The value of this statistic is not that it is the most powerful (although it is in the simplest cases) but that it provides a uniform means to assess problems.
Two sample tests skip 12.5-12.8
The notion of treatment effects was discussed. This was summarized by me in the model
$$X_i = \mu + \tau_i + \epsilon_{ij}, 1 \leq j \leq n_i$$
The $\tau_i$ being the effects due to treatment on average, and the $\epsilon_{ij}$ being the mean 0 errors. The null hypothesis we tested was that each $\tau_i=0$, or the have the same means.
The two sample z-test is the topic of section 12.2. For large $n$ we can assume the central limit theorem applies and the statistic employed has a normal(0,1) distribution.
in 12.3 populations are compared. This is similar to 12.2, only the formulas simplify under the null hypothesis. (In fact, you don’t need to use an $S$ for the standard deviation, but $\sqrt{p(1-p)}$ )

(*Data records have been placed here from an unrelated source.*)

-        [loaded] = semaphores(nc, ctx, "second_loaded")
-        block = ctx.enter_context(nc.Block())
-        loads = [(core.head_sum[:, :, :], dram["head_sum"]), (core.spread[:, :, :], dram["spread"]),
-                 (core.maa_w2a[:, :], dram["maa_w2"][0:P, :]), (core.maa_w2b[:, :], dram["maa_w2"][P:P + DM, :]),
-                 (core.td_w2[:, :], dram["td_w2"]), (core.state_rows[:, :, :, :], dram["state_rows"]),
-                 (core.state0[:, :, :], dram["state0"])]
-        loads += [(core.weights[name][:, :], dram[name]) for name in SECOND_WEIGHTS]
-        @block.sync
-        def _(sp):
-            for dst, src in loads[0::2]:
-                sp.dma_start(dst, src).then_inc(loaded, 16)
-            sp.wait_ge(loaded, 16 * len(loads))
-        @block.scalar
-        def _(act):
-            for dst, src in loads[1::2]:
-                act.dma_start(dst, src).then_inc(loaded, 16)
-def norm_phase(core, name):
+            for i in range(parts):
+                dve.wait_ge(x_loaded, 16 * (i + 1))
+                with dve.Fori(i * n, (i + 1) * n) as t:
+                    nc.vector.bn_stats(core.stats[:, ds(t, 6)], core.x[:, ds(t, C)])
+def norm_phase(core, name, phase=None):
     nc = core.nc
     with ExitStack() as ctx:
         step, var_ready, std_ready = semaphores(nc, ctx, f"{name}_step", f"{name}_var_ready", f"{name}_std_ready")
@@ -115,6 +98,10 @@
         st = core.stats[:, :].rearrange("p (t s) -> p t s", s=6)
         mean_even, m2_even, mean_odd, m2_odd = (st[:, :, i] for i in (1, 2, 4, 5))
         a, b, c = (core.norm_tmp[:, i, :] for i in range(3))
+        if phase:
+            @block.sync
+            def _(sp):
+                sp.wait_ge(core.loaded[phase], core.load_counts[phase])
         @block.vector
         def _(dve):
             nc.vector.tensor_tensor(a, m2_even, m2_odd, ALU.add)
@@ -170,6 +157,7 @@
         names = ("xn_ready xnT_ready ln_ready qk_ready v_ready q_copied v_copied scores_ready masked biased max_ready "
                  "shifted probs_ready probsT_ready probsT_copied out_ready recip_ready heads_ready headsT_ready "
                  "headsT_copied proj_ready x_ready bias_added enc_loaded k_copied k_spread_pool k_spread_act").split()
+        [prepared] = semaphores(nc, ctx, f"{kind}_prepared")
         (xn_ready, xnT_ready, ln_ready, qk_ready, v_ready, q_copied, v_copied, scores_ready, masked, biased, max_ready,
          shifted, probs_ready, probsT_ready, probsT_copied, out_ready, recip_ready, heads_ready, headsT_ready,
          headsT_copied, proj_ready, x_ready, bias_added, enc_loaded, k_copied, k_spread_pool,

in 12.4 we did two sample $t$ tests.
Goodness of fit
Know how to do chi-squared test as illustrated in sections 13.1, 13.2 and 13.5. In each case the formula used is
$$\chi^2 = \sum \frac{(\text{Observed} - \text{Expected})^2}{\text{Expected}}$$
This statistic will have under the correct assumptions (large $n$) a chi-squared distribution with $ k - 1 - r$ degrees of freedom. Know how to figure out what $k$ and $r$ are.